Stud Health Technol Inform. 2022 May 16;292:23-27. doi: 10.3233/SHTI220314.
Among medical applications of natural language processing (NLP), word sense disambiguation (WSD) estimates alternative meanings from text around homonyms. Recently developed NLP methods include word vectors that combine easy computability with nuanced semantic representations. Here we explore the utility of simple linear WSD classifiers based on aggregating word vectors from a modern biomedical NLP library in homonym contexts. We evaluated eight WSD tasks that consider literature abstracts as textual contexts. Discriminative performance was measured in held-out annotations as the median area under sensitivity-specificity curves (AUC) across tasks and 200 bootstrap repetitions. We find that classifiers trained on domain-specific vectors outperformed those from a general language model by 4.0 percentage points, and that a preprocessing step of filtering stopwords and punctuation marks enhanced discrimination by another 0.7 points. The best models achieved a median AUC of 0.992 (interquartile range 0.975 - 0.998). These improvements suggest that more advanced WSD methods might also benefit from leveraging domain-specific vectors derived from large biomedical corpora.
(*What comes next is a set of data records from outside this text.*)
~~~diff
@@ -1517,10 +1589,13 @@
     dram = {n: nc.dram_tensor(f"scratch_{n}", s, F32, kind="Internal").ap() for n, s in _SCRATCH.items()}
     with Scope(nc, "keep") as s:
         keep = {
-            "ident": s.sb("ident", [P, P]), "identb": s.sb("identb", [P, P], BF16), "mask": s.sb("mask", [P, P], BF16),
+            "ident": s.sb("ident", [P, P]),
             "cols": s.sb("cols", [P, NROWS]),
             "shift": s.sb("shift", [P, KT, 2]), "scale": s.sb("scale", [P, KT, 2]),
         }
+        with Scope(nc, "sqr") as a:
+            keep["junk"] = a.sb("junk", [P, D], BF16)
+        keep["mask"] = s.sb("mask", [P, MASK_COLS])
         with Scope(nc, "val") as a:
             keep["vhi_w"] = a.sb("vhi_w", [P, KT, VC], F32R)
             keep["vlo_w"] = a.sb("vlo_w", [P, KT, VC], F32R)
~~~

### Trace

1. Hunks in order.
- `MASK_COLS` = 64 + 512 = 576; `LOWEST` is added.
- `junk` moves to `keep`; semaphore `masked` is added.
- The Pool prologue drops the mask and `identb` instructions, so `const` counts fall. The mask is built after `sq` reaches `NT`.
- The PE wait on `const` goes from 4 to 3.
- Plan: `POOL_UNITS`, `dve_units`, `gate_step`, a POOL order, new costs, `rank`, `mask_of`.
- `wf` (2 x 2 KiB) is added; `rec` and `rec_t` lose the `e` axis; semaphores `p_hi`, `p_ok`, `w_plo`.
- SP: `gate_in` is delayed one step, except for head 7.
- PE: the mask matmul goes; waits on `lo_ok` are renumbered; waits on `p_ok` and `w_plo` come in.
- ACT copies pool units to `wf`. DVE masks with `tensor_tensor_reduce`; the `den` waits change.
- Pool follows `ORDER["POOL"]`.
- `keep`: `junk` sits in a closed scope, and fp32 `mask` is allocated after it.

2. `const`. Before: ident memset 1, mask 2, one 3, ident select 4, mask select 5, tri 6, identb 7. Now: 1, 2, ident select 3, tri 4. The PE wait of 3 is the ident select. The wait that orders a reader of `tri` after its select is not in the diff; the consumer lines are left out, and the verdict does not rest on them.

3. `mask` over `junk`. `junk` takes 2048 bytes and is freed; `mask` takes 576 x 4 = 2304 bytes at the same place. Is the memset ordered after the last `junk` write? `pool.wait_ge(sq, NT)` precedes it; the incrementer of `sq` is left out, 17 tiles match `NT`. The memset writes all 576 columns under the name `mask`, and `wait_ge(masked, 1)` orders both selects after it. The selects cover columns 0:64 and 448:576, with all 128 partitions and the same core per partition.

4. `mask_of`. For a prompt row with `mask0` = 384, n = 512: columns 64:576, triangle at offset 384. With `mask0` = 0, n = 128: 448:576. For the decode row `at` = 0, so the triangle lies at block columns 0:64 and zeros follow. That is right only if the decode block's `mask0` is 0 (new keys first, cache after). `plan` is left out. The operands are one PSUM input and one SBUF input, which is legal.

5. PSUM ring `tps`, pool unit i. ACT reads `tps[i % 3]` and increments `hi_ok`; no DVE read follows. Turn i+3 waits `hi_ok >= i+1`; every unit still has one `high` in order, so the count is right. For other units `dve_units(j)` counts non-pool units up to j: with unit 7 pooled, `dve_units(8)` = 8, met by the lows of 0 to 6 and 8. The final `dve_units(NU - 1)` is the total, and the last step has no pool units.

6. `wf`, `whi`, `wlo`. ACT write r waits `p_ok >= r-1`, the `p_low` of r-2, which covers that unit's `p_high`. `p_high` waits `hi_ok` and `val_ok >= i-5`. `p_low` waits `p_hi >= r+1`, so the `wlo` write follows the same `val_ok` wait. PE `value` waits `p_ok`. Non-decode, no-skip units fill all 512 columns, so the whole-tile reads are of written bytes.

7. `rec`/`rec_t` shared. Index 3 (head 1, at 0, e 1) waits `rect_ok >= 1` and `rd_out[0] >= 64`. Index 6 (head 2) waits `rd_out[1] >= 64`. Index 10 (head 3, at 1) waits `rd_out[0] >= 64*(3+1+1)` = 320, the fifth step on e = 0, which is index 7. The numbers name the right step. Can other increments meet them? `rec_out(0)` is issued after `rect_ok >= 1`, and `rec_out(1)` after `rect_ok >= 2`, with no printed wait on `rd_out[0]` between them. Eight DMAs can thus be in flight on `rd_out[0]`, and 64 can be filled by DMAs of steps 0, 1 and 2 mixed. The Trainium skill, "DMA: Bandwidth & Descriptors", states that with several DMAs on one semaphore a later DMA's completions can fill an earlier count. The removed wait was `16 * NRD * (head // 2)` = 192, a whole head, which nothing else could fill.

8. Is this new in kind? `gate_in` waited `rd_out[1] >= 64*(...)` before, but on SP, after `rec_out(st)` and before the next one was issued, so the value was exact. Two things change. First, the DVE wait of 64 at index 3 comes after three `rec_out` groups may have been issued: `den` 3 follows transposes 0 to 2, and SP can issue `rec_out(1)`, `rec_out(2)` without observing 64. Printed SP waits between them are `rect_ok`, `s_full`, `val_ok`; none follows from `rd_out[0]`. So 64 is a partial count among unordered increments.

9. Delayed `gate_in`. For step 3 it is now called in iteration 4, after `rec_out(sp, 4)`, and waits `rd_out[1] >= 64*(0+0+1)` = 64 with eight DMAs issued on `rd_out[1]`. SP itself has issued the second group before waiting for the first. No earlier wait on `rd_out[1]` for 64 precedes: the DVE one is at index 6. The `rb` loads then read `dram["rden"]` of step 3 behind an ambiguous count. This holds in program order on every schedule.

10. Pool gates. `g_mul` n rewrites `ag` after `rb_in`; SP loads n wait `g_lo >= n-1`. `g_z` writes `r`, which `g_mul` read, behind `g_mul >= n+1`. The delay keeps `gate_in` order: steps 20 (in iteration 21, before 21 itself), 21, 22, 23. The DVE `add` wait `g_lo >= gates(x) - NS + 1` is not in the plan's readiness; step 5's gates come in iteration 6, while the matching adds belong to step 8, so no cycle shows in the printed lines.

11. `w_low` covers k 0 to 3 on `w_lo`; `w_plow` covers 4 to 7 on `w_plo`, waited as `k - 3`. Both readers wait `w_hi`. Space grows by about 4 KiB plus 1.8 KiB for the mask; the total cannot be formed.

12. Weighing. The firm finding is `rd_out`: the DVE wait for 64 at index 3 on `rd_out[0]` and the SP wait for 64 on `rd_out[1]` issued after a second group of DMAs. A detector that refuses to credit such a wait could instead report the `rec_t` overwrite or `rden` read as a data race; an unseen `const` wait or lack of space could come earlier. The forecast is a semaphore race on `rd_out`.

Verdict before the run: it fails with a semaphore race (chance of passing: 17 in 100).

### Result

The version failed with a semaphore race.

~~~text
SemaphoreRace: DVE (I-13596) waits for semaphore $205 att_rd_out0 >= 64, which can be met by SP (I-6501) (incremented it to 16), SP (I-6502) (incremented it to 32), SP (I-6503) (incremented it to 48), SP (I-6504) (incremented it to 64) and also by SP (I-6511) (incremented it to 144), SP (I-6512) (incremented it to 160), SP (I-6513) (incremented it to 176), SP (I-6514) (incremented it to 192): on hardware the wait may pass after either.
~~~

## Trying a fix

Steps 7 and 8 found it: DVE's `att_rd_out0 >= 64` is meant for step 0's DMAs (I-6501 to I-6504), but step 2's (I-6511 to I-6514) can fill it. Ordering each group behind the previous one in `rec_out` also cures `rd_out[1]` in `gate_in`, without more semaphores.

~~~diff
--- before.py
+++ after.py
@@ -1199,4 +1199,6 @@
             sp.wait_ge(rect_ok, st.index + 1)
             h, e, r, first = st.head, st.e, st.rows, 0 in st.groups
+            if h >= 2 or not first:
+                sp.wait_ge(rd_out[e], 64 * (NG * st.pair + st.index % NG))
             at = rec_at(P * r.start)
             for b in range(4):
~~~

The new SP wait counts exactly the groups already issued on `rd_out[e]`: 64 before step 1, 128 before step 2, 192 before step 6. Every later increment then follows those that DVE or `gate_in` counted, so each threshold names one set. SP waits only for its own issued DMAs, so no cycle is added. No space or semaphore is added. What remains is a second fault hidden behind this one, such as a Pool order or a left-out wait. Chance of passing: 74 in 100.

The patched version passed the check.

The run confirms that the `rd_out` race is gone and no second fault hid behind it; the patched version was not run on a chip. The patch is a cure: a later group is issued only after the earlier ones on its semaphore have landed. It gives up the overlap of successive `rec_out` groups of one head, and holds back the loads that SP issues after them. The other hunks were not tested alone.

在自然语言处理(NLP)的医学应用中,词义消歧(WSD)从同形异义词的文本中估计替代含义。最近开发的 NLP 方法包括词向量,它将易于计算和细微的语义表示结合在一起。在这里,我们探索了基于现代生物医学 NLP 库中词向量聚合的简单线性 WSD 分类器在同形异义词上下文中的效用。我们评估了八个 WSD 任务,这些任务将文献摘要作为文本上下文。在保留的注释中,通过在 200 次 bootstrap 重复中测量跨任务的灵敏度-特异性曲线(AUC)的中位数来衡量判别性能。我们发现,基于特定于领域的向量训练的分类器比基于通用语言模型的分类器高出 4.0 个百分点,并且过滤停用词和标点符号的预处理步骤又提高了 0.7 个百分点。最佳模型的中位数 AUC 为 0.992(四分位距 0.975-0.998)。这些改进表明,更先进的 WSD 方法也可能受益于利用从大型生物医学语料库中得出的特定于领域的向量。